## WORK TASK:
Give back each line of the listing below that contains the string "span".

## DATASET EXTRACT:
-------

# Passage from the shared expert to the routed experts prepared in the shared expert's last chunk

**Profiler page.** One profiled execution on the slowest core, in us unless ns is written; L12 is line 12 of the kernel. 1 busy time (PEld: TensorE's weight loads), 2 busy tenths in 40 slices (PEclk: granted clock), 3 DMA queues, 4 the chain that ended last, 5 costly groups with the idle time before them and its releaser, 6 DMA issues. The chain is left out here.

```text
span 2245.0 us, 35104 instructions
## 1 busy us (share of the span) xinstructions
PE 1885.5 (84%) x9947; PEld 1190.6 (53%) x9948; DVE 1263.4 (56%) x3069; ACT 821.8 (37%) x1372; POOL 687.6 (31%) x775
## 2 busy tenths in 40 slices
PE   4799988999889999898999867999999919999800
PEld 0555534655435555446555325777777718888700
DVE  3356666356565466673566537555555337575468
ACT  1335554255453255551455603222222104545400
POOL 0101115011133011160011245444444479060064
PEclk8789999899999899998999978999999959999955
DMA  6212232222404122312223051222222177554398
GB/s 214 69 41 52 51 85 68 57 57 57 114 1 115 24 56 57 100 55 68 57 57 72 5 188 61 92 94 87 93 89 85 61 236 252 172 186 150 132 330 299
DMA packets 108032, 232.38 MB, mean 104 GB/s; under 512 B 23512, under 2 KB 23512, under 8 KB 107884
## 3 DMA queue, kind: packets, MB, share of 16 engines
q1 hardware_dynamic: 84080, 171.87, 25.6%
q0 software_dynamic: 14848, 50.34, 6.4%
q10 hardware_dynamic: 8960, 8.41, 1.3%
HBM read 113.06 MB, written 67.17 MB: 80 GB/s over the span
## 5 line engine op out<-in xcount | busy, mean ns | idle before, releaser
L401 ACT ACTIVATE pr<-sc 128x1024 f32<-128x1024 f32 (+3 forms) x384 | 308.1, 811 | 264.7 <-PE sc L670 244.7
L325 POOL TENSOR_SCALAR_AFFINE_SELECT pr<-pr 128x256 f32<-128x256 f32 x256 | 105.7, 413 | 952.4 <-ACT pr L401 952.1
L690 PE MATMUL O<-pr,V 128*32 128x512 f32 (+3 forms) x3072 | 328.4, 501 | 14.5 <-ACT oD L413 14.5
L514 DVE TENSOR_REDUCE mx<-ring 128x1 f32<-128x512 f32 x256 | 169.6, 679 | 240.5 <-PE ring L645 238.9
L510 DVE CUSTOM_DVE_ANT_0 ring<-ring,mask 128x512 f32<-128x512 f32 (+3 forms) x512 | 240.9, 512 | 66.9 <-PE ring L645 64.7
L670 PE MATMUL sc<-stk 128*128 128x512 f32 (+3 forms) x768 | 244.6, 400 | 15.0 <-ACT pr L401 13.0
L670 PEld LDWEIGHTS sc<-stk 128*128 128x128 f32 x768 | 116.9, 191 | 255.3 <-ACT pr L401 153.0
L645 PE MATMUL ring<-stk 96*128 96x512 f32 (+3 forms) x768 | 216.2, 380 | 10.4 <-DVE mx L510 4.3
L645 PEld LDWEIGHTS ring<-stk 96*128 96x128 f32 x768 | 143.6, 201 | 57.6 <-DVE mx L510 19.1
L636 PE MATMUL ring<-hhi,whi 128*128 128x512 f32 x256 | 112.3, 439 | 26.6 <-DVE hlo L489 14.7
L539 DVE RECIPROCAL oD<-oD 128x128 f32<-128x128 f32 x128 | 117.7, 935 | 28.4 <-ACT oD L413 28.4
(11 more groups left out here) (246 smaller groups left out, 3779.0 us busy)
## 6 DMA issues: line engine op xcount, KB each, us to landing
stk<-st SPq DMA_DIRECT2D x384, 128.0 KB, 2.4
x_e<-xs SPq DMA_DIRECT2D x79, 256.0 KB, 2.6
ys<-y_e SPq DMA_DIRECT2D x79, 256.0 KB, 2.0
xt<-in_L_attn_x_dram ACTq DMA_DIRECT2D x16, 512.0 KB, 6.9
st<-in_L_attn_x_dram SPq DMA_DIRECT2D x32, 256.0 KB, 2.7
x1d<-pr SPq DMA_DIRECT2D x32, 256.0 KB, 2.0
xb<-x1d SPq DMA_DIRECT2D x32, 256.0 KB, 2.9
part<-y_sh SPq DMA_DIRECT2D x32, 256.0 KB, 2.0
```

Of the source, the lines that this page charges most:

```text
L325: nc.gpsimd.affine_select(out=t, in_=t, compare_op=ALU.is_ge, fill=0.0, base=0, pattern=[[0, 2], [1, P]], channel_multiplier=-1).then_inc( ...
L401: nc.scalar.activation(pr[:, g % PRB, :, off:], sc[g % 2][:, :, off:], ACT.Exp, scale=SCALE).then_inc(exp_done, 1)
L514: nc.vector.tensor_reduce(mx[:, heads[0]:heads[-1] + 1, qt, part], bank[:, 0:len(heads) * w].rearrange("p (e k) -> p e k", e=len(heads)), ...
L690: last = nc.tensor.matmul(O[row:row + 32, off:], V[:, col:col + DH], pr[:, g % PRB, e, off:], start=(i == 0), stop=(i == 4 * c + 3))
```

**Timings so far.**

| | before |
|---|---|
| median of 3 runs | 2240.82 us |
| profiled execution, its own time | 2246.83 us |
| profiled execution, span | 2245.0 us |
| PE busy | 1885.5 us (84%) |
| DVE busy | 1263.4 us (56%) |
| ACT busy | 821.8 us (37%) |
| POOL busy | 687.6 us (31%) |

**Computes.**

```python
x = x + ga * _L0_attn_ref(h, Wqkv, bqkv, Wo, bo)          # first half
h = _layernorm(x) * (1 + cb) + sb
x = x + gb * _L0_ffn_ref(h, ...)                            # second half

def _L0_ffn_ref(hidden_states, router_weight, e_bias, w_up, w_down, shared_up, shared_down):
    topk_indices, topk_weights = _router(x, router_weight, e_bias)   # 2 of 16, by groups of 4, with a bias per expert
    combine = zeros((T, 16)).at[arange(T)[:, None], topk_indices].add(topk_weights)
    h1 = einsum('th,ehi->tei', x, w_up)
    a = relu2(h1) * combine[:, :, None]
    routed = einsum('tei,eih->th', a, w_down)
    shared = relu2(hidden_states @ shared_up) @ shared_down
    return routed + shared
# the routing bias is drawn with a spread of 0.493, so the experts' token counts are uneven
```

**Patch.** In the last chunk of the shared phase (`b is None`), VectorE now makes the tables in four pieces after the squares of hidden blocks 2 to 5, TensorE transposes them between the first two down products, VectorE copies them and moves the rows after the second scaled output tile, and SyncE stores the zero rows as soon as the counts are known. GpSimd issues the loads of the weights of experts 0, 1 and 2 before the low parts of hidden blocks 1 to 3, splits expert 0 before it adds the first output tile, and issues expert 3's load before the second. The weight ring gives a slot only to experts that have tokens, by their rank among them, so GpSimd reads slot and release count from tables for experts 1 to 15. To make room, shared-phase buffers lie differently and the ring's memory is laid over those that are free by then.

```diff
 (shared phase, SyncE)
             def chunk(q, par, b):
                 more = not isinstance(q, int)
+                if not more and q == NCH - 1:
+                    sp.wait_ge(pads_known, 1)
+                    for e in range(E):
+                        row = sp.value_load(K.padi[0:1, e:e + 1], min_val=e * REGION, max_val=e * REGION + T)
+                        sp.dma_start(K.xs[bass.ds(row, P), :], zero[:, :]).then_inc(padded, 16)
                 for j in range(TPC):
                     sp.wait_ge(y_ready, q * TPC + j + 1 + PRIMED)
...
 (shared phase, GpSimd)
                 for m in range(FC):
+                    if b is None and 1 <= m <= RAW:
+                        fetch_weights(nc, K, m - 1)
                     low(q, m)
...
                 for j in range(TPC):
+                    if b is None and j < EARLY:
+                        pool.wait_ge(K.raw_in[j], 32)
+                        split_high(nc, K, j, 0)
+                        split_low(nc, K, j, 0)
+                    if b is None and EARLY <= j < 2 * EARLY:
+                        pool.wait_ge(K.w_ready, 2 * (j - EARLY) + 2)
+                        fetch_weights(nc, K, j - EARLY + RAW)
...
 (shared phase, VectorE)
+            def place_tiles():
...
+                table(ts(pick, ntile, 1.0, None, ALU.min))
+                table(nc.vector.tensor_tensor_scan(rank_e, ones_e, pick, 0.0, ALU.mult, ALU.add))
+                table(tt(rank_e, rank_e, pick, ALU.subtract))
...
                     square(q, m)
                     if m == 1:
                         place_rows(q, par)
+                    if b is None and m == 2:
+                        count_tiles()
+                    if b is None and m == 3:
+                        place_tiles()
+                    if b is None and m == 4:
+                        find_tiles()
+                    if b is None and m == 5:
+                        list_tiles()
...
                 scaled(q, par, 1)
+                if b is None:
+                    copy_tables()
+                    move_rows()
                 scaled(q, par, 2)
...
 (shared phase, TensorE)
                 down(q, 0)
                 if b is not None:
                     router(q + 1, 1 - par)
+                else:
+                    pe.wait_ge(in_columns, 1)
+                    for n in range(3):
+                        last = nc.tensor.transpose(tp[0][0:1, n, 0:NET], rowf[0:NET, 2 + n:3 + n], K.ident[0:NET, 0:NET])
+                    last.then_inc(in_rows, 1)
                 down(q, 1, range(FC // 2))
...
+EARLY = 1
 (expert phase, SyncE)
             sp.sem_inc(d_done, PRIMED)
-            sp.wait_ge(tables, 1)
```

-------

## RESULT BELOW:
span 2245.0 us, 35104 instructions
## 1 busy us (share of the span) xinstructions
HBM read 113.06 MB, written 67.17 MB: 80 GB/s over the span
| profiled execution, span | 2245.0 us |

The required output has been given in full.